We have been creating datasets and dashboards in QuickSight for analyzing historical data. But now we have are thinking of creating an Operational Dashboard to monitor passenger data in airport with a 24-48 hrs horizon. The data is to be picked from the Transactional database which is changing every minute.
We have used SPICE datasets and I am aware that the refresh can be setup upto 15 minutes, but not earlier than than.
Direct Query datasets on transactional data could take time to produce results and in a multi-user usage case may create too many queries on the transactional database
Additionally, dashboard may end up showing different numbers to different people based on when they refreshed data
I want to have a consistent data, that is refreshed say every 5 minutes, data is in QS dataset is consistent for all users
I know this is a general description of a use case. But just wanted to know if anyone has done something of this kind and what approach did you take?
The consistency of the dashboard will be based on how often the data is refreshed, even if you have the data in SPICE, different users accessing the same dashboard might see different data depending on when the oppened/refreshed the dashboard.

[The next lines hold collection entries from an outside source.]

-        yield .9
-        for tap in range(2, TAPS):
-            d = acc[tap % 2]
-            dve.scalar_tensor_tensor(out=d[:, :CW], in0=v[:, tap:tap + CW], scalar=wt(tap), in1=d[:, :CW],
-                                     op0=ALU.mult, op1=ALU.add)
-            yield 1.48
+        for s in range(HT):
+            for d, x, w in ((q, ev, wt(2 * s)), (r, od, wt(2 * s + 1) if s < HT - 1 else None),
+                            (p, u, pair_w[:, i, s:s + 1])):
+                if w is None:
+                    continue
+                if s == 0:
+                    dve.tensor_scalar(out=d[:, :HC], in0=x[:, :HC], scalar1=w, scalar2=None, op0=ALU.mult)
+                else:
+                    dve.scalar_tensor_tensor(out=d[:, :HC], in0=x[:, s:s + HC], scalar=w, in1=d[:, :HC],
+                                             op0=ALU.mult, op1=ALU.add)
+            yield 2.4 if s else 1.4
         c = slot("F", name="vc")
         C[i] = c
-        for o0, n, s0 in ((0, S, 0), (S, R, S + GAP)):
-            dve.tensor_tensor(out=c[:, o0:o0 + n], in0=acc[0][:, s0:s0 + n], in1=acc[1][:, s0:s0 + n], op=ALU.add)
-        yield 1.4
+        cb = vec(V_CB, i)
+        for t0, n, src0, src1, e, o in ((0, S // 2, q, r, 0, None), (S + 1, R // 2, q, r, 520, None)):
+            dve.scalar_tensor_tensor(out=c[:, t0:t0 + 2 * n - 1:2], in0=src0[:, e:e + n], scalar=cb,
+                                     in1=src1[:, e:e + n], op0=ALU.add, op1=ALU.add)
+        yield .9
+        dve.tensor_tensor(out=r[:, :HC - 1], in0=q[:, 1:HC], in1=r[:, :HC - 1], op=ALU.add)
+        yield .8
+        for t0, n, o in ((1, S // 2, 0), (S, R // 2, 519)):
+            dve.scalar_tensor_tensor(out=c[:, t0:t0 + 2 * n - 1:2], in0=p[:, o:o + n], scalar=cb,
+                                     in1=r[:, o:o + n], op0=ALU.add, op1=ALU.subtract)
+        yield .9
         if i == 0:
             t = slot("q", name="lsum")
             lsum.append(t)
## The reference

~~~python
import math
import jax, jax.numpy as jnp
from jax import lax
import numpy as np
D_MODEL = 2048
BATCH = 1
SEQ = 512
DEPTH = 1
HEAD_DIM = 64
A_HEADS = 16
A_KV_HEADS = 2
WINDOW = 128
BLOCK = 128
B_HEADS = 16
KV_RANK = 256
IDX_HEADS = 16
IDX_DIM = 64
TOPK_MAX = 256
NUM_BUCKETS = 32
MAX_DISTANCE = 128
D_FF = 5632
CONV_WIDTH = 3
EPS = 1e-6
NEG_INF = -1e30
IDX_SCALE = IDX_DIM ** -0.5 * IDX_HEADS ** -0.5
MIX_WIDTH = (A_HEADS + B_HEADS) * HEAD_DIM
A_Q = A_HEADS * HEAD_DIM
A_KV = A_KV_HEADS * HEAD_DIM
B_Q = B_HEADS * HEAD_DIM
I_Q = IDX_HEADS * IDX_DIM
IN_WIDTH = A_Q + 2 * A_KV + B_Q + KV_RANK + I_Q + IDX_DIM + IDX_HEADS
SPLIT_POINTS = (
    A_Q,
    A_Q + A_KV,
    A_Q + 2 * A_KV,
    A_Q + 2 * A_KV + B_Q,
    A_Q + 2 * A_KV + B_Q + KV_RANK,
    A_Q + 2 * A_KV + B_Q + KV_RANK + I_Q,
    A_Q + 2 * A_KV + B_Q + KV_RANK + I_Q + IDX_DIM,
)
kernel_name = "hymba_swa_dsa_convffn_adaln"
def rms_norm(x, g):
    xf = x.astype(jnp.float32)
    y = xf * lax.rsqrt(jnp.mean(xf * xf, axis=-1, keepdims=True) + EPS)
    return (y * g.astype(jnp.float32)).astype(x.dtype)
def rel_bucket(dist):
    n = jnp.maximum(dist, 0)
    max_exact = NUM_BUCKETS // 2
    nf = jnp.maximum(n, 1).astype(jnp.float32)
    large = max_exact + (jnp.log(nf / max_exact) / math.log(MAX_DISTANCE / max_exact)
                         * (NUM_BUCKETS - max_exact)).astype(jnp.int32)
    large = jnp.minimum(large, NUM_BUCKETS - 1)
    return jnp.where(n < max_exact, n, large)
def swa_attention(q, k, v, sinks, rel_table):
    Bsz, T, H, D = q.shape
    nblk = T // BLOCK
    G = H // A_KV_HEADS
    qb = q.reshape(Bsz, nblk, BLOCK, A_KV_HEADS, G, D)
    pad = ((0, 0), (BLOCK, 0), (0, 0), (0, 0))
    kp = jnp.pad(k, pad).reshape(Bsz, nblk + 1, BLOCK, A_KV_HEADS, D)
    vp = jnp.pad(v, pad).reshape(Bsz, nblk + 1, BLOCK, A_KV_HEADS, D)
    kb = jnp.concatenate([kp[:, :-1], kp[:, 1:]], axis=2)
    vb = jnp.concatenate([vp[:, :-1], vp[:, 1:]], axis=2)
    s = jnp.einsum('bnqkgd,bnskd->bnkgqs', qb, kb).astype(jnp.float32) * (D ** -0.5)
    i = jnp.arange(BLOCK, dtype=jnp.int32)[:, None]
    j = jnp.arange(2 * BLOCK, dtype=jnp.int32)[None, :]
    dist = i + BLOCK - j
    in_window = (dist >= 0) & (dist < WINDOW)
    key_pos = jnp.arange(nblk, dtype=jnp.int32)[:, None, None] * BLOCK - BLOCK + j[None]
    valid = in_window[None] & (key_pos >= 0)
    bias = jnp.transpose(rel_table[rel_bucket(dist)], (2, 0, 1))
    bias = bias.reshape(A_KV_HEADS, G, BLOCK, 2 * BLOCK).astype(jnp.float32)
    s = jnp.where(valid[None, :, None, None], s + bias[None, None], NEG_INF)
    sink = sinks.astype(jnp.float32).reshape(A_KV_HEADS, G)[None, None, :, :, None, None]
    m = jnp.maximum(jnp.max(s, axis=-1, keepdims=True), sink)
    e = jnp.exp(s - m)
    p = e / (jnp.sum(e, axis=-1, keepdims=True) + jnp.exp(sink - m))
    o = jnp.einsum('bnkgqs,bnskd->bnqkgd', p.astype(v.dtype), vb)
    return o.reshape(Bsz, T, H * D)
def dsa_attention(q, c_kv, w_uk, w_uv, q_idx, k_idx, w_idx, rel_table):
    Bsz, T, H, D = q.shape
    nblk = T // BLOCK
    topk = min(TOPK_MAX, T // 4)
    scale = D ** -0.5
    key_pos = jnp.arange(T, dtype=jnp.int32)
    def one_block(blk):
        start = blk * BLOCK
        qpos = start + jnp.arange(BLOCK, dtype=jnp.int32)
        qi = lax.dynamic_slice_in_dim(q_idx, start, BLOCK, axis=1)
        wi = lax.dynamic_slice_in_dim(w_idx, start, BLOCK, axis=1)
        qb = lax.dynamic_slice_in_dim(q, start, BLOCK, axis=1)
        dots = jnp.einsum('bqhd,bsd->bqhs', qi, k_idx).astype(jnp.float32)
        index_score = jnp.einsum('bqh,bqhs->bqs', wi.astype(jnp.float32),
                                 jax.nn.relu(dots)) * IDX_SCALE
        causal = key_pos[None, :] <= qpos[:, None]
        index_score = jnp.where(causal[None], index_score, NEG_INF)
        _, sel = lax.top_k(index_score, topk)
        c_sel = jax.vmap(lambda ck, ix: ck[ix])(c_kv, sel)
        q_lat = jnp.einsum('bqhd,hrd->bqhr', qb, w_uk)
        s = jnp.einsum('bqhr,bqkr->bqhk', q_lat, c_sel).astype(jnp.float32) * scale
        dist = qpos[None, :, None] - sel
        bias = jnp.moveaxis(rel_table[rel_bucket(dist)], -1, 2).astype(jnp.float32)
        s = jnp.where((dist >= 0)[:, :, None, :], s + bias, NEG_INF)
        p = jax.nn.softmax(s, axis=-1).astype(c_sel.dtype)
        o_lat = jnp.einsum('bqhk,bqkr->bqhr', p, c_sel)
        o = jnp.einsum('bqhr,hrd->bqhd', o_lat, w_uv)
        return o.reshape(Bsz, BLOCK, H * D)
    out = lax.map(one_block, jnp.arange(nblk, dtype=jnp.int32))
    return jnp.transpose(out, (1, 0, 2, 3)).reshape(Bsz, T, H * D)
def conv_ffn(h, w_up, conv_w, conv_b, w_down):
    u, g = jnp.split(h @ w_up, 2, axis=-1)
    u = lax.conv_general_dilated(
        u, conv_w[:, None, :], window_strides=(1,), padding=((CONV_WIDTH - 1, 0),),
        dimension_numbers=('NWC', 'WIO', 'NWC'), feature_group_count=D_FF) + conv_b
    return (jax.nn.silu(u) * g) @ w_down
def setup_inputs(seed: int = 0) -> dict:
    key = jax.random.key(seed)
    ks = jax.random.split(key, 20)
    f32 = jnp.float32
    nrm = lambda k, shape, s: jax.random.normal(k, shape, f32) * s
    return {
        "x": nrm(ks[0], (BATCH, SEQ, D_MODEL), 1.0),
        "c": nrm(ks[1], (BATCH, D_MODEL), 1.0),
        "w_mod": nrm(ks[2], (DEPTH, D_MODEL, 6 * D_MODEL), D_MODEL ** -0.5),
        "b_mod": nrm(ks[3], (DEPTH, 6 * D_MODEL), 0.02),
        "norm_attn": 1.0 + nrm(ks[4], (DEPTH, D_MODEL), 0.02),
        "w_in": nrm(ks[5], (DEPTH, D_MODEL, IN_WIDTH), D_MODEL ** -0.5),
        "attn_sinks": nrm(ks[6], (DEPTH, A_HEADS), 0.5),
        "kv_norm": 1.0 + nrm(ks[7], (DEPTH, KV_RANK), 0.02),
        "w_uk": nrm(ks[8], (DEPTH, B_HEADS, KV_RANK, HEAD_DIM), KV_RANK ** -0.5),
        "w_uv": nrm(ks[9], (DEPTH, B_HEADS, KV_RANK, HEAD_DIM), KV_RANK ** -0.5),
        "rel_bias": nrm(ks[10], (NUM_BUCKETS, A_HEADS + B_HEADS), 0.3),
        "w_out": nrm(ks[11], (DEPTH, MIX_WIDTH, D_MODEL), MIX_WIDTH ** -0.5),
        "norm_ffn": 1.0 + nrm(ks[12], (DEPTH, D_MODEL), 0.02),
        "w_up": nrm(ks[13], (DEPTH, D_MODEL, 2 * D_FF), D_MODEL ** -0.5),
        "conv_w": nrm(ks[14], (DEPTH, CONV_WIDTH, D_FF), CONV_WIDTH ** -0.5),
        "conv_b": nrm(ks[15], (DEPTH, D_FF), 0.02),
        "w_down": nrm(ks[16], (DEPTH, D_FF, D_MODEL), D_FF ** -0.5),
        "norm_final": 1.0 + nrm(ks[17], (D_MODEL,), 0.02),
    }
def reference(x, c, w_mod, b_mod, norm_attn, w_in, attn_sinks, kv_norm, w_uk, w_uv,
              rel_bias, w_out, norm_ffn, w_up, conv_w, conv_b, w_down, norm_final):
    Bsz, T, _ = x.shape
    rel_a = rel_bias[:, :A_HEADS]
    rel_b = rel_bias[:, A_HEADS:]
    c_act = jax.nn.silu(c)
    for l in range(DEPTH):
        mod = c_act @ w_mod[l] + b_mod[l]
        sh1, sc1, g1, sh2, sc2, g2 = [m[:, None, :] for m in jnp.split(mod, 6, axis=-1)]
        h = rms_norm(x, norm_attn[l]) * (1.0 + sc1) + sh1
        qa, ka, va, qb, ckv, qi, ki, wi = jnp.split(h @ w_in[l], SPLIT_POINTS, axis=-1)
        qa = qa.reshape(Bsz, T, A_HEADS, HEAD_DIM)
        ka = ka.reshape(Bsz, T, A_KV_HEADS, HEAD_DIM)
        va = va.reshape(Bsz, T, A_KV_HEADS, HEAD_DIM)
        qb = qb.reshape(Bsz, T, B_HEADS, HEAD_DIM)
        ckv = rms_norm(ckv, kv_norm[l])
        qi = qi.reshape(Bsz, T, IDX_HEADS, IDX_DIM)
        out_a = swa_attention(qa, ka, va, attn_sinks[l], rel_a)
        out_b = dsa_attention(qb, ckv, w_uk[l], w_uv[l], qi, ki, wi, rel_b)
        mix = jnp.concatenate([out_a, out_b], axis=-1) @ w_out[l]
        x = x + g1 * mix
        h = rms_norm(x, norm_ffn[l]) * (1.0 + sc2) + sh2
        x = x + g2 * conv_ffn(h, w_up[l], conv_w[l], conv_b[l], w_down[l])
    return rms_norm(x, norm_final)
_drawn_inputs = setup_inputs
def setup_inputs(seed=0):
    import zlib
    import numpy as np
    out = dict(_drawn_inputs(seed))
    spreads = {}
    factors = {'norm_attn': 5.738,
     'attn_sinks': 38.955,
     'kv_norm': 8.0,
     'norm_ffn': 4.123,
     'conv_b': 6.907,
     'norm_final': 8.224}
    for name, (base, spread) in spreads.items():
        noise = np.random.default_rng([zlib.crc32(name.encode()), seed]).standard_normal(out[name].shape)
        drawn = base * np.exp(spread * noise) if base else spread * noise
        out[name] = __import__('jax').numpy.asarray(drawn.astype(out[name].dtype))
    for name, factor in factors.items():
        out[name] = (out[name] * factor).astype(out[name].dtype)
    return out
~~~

To have a static dataset that is refreshed every 5 minutes, my suggestion is to create an ETL job that refreshes a table with the relevant data every 5 minutes and that QucikSight access with direct query. Another possibility will be to create a materialized view that is refreshed every 5 minutes. Both these solutions have the disadvantages that direct query has regarding sessions and database access, but at least you can have a very specific dataset which can be tailored specific for this use case, as well as the refresh of the table/view needs to run in less than 5 minutes.
Another architecture that might help with this is to create an analytical database only for QuickSight access to segregate transactional work from analytics workloads. Depending on your underlying database you could use Zero-ETL to transfer data, or if using Redshift you could use data shares.